# What is needed:
Below are some records; quote exactly the lines from the one that contains "## Why the prediction was wrong, step by step" through the one that contains "- **The cost at", inclusive, and no others.

# Dataset records:
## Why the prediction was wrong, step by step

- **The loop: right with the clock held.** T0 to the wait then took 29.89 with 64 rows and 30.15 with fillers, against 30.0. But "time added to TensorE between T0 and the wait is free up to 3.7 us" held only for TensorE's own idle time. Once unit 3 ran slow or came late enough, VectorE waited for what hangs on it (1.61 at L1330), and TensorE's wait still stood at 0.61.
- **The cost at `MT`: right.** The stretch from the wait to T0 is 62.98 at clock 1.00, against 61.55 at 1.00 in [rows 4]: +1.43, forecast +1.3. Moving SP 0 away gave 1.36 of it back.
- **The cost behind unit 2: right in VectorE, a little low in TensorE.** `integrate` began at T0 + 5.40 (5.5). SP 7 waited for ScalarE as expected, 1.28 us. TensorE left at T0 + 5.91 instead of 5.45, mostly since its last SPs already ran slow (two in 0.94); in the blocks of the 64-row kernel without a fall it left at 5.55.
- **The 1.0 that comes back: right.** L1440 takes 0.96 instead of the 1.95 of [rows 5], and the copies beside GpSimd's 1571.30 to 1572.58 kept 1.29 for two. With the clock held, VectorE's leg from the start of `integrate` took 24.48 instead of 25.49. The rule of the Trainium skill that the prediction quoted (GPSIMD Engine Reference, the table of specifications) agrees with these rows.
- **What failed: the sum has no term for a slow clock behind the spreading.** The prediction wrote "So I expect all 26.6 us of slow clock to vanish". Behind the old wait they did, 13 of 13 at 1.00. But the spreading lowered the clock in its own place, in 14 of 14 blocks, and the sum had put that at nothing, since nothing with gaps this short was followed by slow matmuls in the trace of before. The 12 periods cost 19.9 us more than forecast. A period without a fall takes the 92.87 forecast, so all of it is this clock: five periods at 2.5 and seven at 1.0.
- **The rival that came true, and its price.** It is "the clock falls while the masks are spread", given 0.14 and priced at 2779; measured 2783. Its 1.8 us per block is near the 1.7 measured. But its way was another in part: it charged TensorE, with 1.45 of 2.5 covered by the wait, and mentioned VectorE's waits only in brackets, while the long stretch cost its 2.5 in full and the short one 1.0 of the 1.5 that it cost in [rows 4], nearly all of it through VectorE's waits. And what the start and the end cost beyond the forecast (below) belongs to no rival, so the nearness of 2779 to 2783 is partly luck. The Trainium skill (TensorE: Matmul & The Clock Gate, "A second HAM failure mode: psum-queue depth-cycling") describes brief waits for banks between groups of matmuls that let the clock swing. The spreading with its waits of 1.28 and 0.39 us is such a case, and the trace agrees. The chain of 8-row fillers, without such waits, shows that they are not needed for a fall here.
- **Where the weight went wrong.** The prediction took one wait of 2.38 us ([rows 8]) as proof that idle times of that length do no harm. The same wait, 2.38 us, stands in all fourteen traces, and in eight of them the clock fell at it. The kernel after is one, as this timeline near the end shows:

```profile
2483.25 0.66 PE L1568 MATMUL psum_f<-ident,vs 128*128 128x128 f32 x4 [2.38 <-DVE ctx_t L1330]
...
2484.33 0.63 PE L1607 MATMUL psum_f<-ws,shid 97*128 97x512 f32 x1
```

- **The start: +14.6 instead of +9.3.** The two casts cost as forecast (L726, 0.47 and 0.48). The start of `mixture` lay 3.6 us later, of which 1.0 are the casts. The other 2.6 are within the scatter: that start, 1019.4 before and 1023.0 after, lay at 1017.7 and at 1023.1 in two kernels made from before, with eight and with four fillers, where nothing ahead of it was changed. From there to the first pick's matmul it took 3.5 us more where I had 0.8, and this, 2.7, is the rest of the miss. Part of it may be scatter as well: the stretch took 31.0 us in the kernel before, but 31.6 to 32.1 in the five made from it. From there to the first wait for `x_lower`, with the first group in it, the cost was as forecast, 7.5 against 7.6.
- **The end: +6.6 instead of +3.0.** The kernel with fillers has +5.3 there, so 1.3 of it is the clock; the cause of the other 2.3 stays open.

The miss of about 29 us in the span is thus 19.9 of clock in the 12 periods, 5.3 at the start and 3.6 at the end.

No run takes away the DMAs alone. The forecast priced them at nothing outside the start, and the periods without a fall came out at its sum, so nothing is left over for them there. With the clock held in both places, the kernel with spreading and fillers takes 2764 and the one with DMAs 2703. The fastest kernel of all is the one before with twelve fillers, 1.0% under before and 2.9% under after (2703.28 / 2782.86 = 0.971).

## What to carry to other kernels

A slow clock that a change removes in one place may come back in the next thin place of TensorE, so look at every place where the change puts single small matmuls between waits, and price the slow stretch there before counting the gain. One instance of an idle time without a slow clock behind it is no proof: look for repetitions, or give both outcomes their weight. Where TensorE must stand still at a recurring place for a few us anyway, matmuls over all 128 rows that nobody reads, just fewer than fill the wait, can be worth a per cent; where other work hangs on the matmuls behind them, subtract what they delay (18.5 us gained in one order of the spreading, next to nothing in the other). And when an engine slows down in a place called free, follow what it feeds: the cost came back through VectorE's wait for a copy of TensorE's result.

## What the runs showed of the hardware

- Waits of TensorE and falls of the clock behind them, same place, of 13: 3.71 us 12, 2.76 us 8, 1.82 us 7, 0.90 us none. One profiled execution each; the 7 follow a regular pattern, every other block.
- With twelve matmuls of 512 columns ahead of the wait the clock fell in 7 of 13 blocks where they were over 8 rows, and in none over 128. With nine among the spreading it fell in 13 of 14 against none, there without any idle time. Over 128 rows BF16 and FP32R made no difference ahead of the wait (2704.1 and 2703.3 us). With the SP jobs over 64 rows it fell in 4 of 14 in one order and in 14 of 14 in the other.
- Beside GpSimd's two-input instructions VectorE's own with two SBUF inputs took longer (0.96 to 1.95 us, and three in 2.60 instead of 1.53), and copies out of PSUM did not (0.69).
...
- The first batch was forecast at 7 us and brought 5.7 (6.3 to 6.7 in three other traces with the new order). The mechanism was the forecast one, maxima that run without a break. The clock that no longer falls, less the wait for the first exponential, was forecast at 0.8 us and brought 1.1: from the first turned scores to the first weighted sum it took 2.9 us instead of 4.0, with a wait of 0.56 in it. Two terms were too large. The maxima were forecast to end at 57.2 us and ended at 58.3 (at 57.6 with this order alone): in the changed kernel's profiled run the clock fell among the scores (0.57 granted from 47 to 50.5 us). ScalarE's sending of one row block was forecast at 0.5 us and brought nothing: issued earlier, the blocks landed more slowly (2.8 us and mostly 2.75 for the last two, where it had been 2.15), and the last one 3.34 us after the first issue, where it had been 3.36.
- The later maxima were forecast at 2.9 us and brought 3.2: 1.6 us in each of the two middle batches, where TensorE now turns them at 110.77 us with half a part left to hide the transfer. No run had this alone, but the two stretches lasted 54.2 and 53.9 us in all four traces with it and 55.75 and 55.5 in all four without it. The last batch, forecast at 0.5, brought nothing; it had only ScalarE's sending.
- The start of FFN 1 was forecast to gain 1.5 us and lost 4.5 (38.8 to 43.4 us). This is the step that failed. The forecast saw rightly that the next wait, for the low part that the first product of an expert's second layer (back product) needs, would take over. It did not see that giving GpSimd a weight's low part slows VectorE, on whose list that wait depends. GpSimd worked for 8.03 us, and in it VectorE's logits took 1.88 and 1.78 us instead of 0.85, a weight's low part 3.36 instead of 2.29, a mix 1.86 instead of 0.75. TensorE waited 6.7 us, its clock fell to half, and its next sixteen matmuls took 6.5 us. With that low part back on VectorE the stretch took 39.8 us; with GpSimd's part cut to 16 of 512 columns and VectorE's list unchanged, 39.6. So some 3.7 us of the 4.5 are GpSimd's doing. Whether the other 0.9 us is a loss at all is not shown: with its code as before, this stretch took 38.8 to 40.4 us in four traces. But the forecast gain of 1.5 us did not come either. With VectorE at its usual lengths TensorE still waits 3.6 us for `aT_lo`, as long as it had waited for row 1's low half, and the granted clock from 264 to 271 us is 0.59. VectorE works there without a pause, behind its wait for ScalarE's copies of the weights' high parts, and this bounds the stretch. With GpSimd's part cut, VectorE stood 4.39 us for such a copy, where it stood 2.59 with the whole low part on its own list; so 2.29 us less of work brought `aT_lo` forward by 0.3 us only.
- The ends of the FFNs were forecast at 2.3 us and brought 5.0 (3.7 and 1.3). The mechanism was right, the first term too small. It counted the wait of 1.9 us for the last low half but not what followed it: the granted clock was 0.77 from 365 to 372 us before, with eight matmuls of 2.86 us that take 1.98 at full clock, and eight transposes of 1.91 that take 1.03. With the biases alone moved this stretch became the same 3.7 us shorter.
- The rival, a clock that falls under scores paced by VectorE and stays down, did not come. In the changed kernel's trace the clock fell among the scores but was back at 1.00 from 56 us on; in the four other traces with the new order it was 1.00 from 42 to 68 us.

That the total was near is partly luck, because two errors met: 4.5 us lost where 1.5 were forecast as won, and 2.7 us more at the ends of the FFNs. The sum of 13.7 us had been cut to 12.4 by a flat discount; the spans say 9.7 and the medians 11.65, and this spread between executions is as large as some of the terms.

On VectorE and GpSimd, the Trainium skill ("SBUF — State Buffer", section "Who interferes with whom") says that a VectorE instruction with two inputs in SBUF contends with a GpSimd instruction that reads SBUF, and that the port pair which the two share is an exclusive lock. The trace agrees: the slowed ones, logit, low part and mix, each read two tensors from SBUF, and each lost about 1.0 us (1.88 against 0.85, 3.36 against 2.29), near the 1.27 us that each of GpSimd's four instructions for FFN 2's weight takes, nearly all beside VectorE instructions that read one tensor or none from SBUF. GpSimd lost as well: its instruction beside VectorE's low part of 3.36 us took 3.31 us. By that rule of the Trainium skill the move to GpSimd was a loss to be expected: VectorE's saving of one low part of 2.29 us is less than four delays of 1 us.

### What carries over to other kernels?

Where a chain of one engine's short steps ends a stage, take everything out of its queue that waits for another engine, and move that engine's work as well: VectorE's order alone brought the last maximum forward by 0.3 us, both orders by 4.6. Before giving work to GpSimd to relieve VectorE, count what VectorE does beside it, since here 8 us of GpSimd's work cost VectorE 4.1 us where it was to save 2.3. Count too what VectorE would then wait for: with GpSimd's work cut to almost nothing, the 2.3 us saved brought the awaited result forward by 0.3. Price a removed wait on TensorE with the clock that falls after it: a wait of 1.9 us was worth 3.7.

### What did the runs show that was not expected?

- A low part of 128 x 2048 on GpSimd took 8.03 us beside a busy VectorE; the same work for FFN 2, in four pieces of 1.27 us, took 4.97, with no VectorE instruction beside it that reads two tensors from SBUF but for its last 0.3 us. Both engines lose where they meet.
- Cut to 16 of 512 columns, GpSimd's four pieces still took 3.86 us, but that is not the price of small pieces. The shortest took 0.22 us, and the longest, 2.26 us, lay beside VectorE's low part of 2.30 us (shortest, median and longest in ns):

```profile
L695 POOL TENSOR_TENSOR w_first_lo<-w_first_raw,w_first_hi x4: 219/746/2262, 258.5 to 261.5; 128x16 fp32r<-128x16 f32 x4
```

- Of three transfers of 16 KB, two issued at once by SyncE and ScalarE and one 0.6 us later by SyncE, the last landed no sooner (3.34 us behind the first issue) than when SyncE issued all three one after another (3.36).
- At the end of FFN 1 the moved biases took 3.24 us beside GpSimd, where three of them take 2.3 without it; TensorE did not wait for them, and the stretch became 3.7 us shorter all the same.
* * *
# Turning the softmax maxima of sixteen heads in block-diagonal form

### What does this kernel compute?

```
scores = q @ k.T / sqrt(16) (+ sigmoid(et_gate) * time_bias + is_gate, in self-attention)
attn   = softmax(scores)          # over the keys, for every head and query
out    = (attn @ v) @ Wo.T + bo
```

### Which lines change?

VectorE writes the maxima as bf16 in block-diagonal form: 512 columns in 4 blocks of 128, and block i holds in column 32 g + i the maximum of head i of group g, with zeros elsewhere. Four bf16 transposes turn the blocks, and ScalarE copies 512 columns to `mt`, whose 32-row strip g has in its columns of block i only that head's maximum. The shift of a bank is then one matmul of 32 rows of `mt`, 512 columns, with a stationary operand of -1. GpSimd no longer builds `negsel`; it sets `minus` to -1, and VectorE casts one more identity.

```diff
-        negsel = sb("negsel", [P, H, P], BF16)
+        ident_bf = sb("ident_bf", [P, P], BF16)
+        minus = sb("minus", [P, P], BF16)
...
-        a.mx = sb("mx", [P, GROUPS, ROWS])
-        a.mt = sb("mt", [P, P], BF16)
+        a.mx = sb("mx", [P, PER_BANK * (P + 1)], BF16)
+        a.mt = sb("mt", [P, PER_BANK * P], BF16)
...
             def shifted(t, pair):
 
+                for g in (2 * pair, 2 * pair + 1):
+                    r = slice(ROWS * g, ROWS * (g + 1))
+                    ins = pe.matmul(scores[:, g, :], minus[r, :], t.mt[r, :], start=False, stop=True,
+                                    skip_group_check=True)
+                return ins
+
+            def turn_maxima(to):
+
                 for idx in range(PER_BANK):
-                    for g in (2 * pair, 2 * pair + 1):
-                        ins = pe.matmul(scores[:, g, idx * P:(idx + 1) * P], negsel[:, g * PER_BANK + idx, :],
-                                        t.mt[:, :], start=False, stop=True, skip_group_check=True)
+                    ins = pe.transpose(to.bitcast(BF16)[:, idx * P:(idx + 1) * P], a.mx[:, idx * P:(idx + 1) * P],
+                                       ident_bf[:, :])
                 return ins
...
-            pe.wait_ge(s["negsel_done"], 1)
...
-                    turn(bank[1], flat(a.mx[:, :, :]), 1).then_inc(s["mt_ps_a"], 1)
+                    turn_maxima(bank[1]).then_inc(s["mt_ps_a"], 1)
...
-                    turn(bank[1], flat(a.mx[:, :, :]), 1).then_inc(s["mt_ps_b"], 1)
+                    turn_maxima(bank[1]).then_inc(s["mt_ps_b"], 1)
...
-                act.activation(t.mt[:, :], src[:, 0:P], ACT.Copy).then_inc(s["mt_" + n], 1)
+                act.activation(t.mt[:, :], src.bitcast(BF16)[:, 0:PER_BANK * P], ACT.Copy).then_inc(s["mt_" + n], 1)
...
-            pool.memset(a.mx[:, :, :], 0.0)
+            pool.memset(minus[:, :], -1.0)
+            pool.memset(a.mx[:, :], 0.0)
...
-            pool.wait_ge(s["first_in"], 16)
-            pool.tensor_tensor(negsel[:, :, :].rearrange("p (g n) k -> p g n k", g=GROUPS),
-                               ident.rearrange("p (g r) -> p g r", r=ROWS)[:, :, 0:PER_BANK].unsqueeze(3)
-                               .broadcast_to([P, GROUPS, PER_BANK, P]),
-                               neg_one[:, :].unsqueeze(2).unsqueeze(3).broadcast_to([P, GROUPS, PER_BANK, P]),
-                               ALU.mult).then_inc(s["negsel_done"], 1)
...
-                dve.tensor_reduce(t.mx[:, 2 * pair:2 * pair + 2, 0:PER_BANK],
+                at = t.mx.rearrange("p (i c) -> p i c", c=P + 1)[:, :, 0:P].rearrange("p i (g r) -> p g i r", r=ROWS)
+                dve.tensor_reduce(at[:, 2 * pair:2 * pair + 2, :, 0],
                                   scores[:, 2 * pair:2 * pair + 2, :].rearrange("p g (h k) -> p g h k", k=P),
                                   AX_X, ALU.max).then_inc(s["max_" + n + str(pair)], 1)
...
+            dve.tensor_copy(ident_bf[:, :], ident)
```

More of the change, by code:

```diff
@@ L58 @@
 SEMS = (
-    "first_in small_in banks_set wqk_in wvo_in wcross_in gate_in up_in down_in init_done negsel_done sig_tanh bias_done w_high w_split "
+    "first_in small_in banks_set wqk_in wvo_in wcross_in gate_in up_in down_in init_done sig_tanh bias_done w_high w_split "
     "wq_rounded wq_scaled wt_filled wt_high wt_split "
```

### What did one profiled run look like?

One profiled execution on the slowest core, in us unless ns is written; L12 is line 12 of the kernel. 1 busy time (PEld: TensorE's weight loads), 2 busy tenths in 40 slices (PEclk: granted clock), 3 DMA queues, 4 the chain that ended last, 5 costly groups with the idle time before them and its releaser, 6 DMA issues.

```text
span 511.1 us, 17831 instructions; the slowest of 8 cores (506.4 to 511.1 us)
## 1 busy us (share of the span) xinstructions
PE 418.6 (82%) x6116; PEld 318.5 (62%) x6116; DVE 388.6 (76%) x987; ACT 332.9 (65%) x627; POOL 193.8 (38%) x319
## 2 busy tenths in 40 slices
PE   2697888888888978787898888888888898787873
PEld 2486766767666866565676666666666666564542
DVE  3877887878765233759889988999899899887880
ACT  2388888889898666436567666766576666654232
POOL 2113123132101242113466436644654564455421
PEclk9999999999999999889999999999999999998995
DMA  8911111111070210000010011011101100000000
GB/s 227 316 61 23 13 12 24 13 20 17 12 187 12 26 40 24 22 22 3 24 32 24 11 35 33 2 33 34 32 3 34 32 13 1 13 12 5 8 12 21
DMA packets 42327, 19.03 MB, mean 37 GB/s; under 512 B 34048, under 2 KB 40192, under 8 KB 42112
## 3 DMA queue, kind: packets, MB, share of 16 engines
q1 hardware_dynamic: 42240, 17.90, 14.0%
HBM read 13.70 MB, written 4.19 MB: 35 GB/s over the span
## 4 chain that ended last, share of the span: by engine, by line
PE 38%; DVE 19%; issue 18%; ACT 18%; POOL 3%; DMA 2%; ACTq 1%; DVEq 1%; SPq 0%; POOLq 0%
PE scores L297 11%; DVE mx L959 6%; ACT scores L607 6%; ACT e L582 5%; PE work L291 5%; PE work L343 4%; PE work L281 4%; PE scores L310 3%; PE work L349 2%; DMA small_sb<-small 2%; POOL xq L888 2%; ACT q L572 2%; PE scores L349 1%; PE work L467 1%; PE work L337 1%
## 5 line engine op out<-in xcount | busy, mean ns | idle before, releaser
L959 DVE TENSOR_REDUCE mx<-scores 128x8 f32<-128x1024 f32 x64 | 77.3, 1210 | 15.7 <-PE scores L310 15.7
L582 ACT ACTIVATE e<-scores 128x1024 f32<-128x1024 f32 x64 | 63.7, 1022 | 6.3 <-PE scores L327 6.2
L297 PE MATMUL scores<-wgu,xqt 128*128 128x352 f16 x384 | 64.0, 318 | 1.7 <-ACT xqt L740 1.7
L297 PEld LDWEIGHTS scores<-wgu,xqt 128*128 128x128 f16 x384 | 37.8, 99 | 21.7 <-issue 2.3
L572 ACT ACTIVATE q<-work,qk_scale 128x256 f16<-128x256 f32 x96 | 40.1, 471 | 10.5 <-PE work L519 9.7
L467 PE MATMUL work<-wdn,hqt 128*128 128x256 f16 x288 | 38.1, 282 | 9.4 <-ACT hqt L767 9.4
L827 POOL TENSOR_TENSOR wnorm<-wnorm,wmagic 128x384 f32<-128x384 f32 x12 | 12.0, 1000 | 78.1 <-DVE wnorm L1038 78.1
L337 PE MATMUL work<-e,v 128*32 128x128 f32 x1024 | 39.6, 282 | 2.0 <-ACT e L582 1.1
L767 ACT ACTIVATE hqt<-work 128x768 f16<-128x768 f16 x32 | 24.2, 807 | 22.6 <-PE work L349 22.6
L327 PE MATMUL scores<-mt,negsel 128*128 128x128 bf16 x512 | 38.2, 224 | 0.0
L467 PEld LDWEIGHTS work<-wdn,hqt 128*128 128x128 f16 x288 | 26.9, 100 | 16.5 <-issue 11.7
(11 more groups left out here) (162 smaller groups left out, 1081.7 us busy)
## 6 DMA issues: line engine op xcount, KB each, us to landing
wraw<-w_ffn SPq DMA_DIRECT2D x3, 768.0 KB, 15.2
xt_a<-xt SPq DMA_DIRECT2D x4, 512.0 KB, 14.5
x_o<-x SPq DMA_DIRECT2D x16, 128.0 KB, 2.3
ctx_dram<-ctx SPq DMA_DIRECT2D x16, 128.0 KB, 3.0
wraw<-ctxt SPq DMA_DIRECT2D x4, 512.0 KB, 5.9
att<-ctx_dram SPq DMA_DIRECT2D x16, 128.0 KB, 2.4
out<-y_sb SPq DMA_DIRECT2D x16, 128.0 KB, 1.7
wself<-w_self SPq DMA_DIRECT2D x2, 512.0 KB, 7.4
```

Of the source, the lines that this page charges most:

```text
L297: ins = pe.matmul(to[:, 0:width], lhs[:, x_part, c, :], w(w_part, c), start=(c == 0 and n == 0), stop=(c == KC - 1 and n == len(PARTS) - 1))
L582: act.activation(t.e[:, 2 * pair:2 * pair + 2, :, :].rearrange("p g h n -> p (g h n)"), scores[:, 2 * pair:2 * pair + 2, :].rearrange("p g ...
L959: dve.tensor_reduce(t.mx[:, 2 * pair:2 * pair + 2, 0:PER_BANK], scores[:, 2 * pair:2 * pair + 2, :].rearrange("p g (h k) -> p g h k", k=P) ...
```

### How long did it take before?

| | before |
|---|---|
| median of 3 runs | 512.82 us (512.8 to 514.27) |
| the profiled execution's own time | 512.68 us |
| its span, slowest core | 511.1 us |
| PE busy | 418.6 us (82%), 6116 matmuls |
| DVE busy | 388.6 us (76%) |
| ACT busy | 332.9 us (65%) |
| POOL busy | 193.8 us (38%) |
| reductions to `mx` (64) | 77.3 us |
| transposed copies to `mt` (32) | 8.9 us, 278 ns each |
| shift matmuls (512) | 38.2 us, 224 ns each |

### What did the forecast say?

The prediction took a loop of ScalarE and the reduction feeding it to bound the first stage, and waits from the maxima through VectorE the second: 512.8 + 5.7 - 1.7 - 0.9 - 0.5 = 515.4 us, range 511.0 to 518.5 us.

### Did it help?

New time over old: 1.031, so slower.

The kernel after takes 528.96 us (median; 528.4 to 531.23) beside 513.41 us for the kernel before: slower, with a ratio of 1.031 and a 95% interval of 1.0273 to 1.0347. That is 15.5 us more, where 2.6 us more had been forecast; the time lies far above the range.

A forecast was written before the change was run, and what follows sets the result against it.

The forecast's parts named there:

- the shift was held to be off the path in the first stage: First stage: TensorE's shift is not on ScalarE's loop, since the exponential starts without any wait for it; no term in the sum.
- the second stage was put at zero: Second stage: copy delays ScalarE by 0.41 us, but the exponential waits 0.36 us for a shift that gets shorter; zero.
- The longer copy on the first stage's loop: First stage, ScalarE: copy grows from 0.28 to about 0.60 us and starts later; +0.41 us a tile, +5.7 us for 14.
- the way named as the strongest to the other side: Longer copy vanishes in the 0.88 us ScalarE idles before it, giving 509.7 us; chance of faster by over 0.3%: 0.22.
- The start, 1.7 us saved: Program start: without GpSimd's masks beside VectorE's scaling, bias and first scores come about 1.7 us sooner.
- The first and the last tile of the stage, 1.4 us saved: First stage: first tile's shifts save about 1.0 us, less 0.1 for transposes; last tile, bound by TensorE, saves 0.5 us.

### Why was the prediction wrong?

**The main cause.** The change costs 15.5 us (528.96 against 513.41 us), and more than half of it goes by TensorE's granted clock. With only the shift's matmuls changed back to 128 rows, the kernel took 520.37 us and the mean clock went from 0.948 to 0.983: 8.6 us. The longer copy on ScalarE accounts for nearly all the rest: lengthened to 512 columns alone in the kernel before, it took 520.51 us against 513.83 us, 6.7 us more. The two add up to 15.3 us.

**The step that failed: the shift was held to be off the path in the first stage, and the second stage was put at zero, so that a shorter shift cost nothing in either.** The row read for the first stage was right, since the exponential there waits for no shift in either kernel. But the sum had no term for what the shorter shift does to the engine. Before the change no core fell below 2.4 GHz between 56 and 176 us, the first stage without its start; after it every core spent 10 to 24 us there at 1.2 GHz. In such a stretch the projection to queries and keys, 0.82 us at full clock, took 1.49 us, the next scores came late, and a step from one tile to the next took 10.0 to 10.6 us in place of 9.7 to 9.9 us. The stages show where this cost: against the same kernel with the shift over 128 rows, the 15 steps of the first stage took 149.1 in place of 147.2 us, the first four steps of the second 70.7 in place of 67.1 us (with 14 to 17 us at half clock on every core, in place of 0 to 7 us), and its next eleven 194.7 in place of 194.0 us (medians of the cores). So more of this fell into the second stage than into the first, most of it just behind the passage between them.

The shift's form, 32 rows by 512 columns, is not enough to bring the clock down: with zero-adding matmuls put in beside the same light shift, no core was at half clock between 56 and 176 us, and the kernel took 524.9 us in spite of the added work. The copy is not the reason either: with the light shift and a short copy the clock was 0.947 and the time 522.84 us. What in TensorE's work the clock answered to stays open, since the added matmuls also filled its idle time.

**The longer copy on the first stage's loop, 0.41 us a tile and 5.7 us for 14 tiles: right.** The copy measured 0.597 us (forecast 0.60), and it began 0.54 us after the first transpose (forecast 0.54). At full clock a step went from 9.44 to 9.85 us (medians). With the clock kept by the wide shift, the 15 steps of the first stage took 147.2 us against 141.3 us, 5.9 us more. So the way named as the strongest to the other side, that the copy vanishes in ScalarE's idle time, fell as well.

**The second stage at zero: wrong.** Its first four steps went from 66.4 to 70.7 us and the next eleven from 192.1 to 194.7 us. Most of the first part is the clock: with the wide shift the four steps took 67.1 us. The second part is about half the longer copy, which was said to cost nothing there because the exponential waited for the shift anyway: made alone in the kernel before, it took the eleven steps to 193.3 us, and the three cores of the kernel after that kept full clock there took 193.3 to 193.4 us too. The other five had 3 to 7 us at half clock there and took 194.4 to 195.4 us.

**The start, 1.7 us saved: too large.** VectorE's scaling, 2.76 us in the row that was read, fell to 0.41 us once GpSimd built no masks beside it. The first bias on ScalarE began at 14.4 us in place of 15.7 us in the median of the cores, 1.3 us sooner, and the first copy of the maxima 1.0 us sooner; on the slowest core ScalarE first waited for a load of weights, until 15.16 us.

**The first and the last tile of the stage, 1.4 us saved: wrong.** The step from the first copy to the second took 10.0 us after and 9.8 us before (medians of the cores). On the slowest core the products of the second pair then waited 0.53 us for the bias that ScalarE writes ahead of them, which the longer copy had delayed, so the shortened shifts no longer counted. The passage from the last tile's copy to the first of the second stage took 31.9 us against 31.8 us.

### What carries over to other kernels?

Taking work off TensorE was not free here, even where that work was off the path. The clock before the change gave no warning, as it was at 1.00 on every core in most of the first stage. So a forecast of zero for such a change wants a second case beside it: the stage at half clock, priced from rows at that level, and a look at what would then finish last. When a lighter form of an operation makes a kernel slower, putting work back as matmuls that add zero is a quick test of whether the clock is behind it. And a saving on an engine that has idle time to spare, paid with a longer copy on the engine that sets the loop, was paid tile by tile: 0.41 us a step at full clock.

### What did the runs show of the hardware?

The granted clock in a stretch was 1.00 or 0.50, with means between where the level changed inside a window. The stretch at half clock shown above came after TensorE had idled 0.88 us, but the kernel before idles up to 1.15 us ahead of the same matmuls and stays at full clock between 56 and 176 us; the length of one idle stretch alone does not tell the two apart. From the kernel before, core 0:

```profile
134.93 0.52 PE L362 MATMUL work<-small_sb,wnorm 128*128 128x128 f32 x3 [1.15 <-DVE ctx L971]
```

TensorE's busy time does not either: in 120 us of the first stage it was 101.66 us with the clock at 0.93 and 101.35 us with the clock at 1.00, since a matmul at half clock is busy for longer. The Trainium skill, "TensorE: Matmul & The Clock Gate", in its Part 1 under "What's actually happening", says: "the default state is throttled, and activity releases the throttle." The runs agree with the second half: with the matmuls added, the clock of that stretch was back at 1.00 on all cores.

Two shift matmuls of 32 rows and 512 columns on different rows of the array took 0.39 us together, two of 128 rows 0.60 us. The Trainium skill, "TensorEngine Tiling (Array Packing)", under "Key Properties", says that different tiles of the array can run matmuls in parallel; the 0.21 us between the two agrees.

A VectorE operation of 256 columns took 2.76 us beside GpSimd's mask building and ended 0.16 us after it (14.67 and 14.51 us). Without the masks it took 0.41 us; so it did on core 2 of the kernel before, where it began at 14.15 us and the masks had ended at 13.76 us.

# Response area:
## Why the prediction was wrong, step by step

- **The loop: right with the clock held.** T0 to the wait then took 29.89 with 64 rows and 30.15 with fillers, against 30.0. But "time added to TensorE between T0 and the wait is free up to 3.7 us" held only for TensorE's own idle time. Once unit 3 ran slow or came late enough, VectorE waited for what hangs on it (1.61 at L1330), and TensorE's wait still stood at 0.61.
- **The cost at `MT`: right.** The stretch from the wait to T0 is 62.98 at clock 1.00, against 61.55 at 1.00 in [rows 4]: +1.43, forecast +1.3. Moving SP 0 away gave 1.36 of it back.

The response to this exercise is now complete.